Psychological safety is the belief that you won’t be punished or humiliated for speaking up with ideas, questions, concerns, or mistakes. At work, it’s a shared expectation held by members of a team that teammates will not embarrass, reject, or punish them for sharing ideas, taking risks, or soliciting feedback.

Psychological safety at work doesn’t mean that everybody is nice to each other all the time. It means that people feel free to “brainstorm out loud,” voice half-finished thoughts, openly challenge the status quo, share feedback, and work through disagreements together — knowing that leaders value honesty, candor, and truth-telling, and that team members will have one another’s backs.

When psychological safety in the workplace is present, people feel comfortable bringing their full, authentic selves to work and are okay with “laying themselves on the line” in front of others. And organizations with psychologically safe work environments — where employees feel free to ask bold questions, share concerns, ask for help, and take calculated risks — are all the better for it.

In a research study we conducted of nearly 300 leaders over 2.5 years, we found that teams with high degrees of psychological safety reported higher levels of performance and lower levels of interpersonal conflict.

It’s important to note that not all team members hold the same perceptions, though. The stakes are particularly high for senior leadership teams, where our research found members reported the greatest differences in their perceived levels of psychological safety — 62% of senior teams in our sample demonstrated significant variability around their team’s psychological safety. This has real business repercussions; when innovative ideas go unsaid, creative problem solving is squashed, and teams fail to collaborate and innovate together to their full potential.

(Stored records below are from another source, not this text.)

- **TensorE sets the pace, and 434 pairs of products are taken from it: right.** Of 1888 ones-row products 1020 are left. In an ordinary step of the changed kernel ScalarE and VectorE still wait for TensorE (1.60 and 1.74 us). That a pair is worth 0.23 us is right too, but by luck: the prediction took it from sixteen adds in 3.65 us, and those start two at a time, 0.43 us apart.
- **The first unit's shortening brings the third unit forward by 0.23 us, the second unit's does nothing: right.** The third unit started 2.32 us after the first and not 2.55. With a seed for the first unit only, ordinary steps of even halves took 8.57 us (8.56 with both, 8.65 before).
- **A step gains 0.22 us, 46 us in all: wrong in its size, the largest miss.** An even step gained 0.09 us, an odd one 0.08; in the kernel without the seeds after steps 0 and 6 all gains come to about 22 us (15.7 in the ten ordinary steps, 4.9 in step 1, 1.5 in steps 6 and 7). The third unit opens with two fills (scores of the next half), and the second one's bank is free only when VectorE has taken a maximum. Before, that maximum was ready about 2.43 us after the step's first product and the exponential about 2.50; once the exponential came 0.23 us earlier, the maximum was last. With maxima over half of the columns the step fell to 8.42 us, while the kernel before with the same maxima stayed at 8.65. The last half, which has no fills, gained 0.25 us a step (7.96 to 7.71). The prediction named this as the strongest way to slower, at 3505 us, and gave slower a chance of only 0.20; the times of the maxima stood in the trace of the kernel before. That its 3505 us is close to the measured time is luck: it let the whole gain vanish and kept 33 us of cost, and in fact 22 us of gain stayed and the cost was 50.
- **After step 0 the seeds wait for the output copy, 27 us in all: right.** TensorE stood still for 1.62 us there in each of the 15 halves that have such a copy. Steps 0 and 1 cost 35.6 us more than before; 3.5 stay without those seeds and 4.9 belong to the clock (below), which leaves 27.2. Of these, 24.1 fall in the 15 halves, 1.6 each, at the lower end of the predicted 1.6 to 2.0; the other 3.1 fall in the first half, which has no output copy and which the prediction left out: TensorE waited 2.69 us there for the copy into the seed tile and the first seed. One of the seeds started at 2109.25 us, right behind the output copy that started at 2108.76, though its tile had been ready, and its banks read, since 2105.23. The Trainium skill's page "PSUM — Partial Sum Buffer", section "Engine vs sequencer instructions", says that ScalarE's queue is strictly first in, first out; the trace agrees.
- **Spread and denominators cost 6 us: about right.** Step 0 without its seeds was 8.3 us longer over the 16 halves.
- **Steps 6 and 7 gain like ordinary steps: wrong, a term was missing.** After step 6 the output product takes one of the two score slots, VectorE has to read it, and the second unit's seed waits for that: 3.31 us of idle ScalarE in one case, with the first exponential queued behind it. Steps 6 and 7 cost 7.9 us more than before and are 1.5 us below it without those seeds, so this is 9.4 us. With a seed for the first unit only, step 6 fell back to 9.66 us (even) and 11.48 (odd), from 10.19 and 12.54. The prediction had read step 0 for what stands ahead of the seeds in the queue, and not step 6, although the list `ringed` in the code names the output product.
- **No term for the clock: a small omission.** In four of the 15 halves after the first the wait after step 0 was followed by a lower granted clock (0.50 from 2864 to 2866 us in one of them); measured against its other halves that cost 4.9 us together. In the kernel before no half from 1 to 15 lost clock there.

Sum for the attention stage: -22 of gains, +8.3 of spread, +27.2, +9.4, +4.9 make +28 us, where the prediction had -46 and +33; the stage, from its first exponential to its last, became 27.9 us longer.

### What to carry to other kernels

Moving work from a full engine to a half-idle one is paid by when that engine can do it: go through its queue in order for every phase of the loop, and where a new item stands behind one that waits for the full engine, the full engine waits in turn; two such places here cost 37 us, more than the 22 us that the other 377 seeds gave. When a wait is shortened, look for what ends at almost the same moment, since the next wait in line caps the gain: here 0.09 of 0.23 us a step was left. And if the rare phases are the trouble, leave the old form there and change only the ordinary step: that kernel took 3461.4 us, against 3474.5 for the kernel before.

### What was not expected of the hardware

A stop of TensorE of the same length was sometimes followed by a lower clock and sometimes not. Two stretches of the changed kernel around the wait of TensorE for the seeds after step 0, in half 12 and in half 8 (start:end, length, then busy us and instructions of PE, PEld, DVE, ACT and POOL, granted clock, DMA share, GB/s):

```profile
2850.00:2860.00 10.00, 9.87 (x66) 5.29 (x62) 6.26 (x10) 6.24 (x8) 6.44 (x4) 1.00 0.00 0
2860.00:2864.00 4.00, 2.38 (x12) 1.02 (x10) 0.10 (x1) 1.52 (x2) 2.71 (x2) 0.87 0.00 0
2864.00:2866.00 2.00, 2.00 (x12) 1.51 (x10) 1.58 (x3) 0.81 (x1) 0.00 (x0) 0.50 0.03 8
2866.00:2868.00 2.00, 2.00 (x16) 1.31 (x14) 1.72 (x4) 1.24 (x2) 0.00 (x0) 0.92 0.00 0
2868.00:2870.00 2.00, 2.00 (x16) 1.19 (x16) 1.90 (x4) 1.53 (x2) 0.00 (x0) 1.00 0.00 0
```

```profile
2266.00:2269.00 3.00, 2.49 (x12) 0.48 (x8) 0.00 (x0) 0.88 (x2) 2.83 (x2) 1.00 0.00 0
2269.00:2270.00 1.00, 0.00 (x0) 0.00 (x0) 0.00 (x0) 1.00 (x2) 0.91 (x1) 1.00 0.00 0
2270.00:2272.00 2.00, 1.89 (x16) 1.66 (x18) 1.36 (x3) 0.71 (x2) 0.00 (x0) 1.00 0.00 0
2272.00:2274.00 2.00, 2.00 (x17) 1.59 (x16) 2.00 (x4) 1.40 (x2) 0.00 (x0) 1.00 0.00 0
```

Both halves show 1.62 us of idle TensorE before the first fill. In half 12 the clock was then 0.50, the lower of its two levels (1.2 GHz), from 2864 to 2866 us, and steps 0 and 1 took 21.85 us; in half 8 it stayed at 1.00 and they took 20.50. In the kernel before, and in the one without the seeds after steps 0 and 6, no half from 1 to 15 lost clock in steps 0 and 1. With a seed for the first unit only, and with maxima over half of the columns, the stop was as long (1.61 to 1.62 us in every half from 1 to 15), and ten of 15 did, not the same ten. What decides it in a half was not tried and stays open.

Importance of Psychological Safety

Center for Creative Leadership

The Importance of Psychological Safety at Work


A lack of consistent psychological safety at work is not just a “nice to have;” it impacts the organization’s bottom line. Having a higher level of psychological safety helps to unlock the contributions of all talent in the enterprise and ensures the organization is better equipped to prevent failure.Research has repeatedly found that organizations benefit from diversity of thought, and groups of people with different life experiences are better able to recognize problems and offer up creative solutions than groups with similar life experiences.

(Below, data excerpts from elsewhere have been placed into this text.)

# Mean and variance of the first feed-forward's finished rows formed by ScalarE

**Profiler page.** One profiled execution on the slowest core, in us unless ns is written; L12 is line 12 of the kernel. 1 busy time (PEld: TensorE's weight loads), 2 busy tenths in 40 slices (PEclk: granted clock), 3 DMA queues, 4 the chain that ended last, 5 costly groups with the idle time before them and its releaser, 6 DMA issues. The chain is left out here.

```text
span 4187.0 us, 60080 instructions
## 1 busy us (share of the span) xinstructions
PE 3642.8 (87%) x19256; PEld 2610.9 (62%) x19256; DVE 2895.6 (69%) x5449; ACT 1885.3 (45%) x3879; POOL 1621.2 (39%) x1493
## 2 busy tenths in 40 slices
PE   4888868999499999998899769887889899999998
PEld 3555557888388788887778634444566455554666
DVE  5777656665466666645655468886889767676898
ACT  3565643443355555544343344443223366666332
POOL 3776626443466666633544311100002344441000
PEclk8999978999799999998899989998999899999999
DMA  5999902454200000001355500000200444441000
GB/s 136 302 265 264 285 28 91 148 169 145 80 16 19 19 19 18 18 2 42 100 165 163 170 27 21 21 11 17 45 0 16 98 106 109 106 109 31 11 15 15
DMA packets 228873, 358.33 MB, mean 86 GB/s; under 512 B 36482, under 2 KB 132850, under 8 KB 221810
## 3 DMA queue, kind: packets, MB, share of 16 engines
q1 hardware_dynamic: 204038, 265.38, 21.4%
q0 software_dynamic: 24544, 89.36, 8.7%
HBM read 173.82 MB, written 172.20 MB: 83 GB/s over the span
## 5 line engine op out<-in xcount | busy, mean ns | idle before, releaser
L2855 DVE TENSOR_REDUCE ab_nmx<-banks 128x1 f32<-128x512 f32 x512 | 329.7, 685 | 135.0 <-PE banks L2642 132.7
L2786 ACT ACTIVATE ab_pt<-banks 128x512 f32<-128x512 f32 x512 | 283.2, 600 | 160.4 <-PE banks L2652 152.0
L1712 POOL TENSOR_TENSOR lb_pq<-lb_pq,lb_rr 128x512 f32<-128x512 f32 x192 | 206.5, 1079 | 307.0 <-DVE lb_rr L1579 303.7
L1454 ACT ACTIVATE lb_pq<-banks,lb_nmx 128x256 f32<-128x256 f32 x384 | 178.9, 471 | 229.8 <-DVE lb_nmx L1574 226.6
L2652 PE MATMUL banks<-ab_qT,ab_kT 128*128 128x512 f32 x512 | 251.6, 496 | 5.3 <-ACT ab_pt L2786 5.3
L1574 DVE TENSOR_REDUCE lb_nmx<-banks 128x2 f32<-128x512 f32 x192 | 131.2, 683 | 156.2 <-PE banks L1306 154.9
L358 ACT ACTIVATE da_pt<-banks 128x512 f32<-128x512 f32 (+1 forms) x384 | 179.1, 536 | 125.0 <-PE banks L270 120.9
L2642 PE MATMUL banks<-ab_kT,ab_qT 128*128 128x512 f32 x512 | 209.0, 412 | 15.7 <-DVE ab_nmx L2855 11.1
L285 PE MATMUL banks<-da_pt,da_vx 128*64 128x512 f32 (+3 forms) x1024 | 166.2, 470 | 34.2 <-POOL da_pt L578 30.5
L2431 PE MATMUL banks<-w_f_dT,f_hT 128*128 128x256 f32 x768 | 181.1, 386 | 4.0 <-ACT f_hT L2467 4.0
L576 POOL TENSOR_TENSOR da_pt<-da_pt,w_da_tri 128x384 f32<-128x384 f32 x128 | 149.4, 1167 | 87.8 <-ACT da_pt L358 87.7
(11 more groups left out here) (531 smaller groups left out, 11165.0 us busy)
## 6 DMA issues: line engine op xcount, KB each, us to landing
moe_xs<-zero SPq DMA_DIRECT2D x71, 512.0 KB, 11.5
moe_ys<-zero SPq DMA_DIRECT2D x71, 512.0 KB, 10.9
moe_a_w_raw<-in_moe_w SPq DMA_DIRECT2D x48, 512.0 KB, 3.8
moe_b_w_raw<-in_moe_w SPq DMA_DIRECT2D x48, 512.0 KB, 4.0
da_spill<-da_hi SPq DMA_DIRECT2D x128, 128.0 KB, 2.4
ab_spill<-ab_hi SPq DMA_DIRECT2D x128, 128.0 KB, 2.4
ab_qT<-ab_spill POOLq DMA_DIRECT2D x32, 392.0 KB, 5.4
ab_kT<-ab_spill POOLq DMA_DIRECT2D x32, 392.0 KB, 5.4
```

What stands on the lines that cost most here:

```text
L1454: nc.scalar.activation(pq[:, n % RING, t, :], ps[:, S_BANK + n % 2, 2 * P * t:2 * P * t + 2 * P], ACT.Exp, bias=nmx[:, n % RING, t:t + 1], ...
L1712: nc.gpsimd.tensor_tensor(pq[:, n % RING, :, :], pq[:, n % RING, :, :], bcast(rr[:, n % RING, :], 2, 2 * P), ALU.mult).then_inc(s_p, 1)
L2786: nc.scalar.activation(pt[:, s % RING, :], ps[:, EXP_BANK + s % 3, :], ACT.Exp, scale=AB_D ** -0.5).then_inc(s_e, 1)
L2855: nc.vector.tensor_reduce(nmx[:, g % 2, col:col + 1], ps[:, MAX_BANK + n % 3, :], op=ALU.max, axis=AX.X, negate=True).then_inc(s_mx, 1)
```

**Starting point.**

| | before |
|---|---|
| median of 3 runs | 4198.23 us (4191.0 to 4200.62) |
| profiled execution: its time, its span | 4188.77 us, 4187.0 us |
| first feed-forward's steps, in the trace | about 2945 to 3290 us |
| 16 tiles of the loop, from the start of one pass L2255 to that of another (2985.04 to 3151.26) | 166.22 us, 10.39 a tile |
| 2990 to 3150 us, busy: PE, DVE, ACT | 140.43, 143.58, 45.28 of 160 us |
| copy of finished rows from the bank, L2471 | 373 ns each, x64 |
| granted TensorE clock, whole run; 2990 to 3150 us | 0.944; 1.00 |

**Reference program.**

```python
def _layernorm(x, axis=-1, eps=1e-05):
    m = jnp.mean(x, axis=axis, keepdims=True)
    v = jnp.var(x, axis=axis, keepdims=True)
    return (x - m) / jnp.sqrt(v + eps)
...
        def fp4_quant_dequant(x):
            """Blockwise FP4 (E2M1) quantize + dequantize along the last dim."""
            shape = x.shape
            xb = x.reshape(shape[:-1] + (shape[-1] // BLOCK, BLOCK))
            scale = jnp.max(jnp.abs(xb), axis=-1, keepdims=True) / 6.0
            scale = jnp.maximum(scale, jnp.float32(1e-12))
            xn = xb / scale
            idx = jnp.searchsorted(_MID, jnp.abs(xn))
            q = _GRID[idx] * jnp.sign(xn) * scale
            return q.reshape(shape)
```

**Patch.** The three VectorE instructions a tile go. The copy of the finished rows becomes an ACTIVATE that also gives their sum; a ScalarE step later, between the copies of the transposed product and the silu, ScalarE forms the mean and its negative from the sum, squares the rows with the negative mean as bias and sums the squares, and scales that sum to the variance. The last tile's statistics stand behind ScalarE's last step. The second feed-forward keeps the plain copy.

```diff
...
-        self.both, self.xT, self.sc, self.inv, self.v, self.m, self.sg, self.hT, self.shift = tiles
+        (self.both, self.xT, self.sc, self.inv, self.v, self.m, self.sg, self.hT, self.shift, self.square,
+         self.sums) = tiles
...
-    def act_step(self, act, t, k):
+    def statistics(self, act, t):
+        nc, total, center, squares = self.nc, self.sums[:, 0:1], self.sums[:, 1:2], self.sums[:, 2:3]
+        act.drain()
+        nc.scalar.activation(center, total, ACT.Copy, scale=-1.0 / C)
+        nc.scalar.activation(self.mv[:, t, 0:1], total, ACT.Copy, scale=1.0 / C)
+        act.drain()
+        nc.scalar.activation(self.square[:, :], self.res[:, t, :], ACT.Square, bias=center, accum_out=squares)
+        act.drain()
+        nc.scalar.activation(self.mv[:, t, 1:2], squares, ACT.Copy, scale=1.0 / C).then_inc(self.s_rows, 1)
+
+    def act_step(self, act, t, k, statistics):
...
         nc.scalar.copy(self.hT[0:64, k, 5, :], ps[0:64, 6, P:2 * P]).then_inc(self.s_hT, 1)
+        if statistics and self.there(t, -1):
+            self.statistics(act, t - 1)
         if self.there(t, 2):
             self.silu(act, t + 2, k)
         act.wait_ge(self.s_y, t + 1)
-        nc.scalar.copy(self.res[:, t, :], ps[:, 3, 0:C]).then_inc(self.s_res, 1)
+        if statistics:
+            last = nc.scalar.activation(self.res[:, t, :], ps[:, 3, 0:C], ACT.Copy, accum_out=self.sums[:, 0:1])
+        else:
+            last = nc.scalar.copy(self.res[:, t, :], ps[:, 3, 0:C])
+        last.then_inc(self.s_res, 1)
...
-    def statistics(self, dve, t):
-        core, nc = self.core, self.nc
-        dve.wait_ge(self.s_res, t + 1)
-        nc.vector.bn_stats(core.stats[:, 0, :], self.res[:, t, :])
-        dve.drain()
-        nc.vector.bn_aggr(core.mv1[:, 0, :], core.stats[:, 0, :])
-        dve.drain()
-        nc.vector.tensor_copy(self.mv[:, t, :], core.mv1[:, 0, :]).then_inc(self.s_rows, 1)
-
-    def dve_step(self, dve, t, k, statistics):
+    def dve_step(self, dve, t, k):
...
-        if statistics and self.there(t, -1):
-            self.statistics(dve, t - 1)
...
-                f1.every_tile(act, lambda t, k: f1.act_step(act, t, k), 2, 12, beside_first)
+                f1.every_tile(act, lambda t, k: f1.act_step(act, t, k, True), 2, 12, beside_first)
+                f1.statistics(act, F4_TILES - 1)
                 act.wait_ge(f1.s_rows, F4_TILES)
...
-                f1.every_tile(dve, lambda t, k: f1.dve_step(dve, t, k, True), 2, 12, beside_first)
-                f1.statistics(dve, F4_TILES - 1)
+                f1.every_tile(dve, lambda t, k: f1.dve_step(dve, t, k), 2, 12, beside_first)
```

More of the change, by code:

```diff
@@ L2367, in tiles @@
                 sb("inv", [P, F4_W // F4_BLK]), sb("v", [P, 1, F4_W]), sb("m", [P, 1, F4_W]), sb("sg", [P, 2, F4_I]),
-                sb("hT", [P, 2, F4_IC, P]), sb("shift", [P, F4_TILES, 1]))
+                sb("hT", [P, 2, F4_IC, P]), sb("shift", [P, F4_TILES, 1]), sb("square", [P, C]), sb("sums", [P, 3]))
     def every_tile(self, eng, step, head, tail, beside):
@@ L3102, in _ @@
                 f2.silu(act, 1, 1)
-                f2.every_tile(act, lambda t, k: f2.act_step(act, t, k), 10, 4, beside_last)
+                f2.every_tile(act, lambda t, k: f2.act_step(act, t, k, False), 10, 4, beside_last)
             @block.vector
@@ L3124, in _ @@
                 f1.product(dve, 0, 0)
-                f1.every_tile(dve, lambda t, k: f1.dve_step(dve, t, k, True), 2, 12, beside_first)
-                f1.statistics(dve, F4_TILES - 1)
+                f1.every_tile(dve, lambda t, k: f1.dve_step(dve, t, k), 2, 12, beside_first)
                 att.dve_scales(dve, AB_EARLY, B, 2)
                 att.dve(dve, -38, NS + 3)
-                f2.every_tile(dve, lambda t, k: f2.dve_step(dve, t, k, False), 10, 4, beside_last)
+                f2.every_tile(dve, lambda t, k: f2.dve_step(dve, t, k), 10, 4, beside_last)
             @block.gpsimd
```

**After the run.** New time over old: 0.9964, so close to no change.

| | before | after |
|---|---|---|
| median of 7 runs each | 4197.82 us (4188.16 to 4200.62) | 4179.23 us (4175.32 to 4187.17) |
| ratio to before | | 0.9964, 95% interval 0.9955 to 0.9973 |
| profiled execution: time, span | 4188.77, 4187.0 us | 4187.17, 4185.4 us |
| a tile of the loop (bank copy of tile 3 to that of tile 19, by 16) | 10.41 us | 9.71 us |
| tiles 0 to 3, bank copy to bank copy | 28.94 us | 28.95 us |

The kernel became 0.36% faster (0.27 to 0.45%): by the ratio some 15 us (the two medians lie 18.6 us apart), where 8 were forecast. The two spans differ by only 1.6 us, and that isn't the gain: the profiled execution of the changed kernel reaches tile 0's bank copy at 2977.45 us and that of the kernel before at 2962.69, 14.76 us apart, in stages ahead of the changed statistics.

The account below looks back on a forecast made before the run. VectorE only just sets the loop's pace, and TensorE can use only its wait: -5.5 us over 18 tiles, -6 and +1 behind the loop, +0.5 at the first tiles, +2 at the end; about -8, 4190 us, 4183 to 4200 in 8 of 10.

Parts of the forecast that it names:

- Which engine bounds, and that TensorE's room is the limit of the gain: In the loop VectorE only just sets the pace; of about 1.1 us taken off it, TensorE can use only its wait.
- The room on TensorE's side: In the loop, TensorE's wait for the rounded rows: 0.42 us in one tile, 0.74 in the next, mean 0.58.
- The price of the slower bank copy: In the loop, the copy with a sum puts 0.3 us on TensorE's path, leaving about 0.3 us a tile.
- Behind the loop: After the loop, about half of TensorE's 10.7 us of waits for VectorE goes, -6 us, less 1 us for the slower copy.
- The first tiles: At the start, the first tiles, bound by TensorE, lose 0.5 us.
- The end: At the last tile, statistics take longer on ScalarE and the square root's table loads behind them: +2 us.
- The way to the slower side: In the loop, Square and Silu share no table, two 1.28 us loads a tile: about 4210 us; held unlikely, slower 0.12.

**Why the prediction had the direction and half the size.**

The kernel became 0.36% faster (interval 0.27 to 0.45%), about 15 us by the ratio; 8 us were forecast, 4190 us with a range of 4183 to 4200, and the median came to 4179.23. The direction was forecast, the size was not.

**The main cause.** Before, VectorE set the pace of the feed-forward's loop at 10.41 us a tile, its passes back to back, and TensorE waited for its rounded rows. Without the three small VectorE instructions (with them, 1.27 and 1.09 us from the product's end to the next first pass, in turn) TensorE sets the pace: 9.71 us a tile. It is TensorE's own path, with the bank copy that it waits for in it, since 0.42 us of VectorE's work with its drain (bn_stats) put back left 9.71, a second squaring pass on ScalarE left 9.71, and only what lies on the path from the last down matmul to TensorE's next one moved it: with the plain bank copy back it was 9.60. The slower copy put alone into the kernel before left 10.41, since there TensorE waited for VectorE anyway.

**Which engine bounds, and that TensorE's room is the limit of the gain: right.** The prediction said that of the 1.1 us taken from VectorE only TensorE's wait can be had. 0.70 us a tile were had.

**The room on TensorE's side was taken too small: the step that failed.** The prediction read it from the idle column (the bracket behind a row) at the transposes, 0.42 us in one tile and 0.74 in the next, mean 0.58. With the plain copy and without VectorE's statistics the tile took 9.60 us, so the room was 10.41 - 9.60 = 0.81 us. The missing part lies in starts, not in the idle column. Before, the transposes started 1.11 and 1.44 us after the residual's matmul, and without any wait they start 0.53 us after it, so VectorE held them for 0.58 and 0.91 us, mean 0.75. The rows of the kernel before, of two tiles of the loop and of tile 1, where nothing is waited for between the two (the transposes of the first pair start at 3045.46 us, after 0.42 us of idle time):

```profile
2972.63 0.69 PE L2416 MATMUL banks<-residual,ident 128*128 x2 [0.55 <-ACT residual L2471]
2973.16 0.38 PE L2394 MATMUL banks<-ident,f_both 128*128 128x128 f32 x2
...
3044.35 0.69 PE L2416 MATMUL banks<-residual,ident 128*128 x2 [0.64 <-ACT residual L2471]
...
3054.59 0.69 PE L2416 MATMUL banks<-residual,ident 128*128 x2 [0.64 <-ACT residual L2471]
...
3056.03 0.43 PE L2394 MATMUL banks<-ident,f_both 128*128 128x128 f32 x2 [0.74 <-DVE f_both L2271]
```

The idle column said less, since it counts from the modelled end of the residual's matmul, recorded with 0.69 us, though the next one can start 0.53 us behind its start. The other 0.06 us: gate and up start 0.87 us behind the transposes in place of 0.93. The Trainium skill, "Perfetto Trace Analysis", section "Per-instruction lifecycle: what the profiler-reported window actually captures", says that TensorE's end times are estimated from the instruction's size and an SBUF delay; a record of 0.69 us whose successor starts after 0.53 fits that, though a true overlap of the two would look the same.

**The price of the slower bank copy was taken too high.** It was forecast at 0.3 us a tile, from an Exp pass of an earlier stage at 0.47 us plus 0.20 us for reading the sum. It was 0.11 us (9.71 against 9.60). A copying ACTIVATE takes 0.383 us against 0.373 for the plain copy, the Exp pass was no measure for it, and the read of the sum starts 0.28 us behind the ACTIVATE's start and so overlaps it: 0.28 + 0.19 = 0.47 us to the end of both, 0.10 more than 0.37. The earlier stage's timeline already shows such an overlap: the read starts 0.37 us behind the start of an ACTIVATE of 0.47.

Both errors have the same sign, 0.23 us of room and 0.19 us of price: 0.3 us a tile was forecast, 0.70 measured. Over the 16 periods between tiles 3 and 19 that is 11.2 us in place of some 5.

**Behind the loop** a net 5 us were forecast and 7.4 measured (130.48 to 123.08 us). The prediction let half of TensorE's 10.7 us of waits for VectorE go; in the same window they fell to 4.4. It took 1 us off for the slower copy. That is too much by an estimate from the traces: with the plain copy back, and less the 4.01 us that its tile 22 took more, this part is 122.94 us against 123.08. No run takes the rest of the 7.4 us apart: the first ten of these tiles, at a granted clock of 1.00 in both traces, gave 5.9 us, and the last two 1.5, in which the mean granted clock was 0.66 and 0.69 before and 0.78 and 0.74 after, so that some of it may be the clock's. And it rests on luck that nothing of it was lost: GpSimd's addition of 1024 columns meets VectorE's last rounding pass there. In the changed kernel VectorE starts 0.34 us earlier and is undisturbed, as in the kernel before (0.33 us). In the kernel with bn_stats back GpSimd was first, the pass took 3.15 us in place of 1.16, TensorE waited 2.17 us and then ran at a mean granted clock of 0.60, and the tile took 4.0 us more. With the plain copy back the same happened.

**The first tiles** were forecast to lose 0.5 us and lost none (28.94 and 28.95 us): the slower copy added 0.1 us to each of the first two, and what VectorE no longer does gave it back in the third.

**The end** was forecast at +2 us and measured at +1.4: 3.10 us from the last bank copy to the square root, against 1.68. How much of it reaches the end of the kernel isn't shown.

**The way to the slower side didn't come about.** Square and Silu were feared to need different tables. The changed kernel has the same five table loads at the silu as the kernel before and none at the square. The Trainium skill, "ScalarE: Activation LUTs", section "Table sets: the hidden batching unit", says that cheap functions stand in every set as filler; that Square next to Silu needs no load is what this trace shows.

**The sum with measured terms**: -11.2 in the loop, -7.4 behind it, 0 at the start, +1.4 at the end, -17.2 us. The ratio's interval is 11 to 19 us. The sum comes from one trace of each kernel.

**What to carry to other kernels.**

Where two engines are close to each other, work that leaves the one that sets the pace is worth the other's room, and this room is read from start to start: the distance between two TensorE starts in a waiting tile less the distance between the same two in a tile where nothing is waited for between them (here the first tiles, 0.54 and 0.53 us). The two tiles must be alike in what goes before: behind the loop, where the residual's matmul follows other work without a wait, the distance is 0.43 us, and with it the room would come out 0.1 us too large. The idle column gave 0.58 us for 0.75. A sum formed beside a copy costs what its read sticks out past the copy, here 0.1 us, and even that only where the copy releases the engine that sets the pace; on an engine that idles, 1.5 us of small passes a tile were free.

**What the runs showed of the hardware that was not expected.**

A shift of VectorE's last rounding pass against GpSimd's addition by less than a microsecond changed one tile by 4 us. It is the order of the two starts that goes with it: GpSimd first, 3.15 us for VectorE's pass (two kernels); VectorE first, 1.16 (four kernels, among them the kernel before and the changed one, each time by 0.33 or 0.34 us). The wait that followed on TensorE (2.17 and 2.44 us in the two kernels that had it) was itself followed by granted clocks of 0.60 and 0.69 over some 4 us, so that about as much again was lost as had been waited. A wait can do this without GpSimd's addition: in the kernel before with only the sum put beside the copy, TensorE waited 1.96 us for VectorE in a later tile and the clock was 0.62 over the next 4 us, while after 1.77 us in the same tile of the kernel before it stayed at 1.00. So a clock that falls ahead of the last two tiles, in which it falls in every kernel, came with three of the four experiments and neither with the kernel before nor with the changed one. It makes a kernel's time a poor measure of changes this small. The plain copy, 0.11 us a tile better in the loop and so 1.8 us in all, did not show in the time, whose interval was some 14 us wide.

But what if some team members don’t feel comfortable speaking up? What if they’re afraid to share their perspective, raise concerns, or asking challenging questions? What if they avoid suggesting new and innovative ideas because they’re worried about the repercussions?

Unfortunately, many people feel this way about their workplace. According to a 2019 Gallup poll, just 3 out of 10 employees strongly agreed that their opinions count at work.

It can be especially challenging for members of social identity groups that are often marginalized by society to feel high levels of psychological safety in the workplace. For example, a recent survey from Catalyst found that nearly half of female business leaders face difficulties speaking up in virtual meetings, and 1 in 5 reported feeling overlooked or ignored during video calls. Those who are members of historically underrepresented groups may feel this reality even more keenly.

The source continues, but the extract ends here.